:: Assignment ::
Write out the following listing's lines from the one with "- Pool: wait" to the one with "4. Alias r2m/centred.", exactly, with both included and no others.

:: Listed entries ::
==============================
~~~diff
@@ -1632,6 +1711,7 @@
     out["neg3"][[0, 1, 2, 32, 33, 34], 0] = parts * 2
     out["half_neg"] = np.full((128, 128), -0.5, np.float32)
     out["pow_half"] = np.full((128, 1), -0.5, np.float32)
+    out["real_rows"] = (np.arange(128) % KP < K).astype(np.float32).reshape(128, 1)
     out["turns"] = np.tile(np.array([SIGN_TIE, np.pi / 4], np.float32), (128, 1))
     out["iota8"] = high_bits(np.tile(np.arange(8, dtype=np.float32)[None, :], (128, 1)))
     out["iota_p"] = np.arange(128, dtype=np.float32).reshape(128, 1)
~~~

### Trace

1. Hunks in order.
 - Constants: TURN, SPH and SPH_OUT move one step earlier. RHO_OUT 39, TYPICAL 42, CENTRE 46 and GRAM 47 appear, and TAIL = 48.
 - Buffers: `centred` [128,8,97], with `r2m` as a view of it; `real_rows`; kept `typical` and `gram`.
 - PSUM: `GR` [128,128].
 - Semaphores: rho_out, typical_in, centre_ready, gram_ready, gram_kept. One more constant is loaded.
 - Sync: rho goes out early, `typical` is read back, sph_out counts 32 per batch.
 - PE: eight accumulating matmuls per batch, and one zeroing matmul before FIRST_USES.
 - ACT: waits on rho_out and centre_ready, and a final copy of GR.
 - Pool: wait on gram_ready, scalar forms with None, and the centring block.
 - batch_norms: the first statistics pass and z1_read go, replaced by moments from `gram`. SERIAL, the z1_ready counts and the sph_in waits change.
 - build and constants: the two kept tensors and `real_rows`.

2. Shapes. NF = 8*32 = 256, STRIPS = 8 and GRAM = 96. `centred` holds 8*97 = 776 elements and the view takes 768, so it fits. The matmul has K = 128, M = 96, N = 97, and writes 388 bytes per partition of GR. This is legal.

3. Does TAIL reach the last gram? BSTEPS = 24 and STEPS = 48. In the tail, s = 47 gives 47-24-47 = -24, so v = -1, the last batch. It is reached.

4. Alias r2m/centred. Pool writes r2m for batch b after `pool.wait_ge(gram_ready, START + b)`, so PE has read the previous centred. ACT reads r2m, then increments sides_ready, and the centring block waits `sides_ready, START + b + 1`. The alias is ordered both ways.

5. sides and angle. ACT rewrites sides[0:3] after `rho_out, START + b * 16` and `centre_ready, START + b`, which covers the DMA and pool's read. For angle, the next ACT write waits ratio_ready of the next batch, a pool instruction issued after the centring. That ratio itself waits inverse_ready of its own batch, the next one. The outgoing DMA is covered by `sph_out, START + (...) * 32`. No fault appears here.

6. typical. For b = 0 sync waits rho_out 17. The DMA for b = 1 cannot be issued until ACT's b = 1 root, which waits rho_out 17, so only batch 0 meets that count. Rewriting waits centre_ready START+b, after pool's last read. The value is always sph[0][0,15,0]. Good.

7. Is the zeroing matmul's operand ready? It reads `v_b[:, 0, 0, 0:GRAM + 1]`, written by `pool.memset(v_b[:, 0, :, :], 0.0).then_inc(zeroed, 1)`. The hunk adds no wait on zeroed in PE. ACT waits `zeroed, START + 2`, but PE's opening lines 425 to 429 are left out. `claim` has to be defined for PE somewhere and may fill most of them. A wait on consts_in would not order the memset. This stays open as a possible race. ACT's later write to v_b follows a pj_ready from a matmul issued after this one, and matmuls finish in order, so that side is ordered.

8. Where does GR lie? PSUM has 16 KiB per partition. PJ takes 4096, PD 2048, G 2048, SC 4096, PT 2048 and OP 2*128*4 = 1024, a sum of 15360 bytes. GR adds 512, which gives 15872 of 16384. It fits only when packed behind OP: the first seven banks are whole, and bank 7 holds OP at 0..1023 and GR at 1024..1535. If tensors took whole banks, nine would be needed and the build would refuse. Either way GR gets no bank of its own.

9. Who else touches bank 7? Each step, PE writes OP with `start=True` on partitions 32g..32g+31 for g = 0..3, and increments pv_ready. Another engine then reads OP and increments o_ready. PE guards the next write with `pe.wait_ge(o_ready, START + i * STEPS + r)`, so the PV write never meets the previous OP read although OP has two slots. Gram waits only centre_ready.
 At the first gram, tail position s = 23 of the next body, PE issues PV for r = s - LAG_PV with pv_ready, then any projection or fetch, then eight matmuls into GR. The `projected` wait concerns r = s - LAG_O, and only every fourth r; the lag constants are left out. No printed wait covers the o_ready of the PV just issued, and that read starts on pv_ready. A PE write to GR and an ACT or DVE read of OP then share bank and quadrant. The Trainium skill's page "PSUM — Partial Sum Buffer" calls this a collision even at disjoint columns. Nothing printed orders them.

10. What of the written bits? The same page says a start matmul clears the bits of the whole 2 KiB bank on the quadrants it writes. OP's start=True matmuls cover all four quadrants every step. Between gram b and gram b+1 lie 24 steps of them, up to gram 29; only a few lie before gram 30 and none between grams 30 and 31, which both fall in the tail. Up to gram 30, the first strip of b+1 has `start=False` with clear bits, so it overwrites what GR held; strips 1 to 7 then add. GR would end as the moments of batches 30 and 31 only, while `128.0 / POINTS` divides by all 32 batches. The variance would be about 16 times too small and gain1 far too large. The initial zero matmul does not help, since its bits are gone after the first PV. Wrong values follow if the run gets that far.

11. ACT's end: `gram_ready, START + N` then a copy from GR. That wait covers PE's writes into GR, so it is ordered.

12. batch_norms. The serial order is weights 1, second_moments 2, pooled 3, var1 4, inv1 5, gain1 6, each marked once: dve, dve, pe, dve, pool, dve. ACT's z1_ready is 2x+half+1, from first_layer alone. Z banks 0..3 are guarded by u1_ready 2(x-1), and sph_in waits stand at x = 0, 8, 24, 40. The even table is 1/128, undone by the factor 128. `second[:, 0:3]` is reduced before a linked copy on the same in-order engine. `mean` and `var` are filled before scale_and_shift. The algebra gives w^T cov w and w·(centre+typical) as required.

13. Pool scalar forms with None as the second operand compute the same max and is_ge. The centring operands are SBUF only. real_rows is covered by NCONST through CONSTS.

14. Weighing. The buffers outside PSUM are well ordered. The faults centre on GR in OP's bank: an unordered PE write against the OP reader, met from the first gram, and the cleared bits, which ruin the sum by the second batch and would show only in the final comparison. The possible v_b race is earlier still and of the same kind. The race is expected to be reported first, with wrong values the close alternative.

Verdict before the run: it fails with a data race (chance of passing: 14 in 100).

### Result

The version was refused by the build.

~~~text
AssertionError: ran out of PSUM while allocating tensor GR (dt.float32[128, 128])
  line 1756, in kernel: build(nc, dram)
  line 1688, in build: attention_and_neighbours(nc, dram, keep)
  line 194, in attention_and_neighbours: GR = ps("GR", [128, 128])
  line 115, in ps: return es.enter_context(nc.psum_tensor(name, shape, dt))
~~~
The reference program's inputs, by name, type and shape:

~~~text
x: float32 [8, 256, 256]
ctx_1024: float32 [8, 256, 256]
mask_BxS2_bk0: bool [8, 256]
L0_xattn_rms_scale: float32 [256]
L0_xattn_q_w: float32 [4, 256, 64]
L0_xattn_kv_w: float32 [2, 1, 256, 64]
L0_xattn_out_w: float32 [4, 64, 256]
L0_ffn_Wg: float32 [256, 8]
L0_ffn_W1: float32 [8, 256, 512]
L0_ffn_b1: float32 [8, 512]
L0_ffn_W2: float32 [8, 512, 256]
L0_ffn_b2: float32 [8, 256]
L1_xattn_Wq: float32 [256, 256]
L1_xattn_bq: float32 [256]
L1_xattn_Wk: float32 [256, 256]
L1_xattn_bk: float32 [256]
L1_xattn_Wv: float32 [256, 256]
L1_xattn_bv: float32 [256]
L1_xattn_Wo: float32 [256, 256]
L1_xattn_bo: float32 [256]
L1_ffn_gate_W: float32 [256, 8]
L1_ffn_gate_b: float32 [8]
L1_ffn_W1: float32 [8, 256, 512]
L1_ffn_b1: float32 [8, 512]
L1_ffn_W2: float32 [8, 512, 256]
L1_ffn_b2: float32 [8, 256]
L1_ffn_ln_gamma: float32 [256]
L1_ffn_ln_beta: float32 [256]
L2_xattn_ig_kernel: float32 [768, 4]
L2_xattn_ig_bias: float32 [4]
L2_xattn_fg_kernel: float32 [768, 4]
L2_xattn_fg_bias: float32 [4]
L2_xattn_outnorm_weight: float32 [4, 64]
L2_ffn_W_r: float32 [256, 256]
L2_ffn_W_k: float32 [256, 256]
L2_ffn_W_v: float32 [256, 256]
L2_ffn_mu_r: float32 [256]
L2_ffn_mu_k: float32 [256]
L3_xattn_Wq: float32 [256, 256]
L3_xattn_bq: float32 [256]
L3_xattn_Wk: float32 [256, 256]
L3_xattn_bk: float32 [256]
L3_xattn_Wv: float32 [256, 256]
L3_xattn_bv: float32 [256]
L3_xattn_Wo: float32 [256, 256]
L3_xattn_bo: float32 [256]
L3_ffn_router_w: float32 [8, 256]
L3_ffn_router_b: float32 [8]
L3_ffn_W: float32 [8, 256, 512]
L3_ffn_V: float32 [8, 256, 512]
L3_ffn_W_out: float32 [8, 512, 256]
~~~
==============================
:: Response to this task ::
 - Pool: wait on gram_ready, scalar forms with None, and the centring block.
 - batch_norms: the first statistics pass and z1_read go, replaced by moments from `gram`. SERIAL, the z1_ready counts and the sph_in waits change.
 - build and constants: the two kept tensors and `real_rows`.

2. Shapes. NF = 8*32 = 256, STRIPS = 8 and GRAM = 96. `centred` holds 8*97 = 776 elements and the view takes 768, so it fits. The matmul has K = 128, M = 96, N = 97, and writes 388 bytes per partition of GR. This is legal.

3. Does TAIL reach the last gram? BSTEPS = 24 and STEPS = 48. In the tail, s = 47 gives 47-24-47 = -24, so v = -1, the last batch. It is reached.

4. Alias r2m/centred. Pool writes r2m for batch b after `pool.wait_ge(gram_ready, START + b)`, so PE has read the previous centred. ACT reads r2m, then increments sides_ready, and the centring block waits `sides_ready, START + b + 1`. The alias is ordered both ways.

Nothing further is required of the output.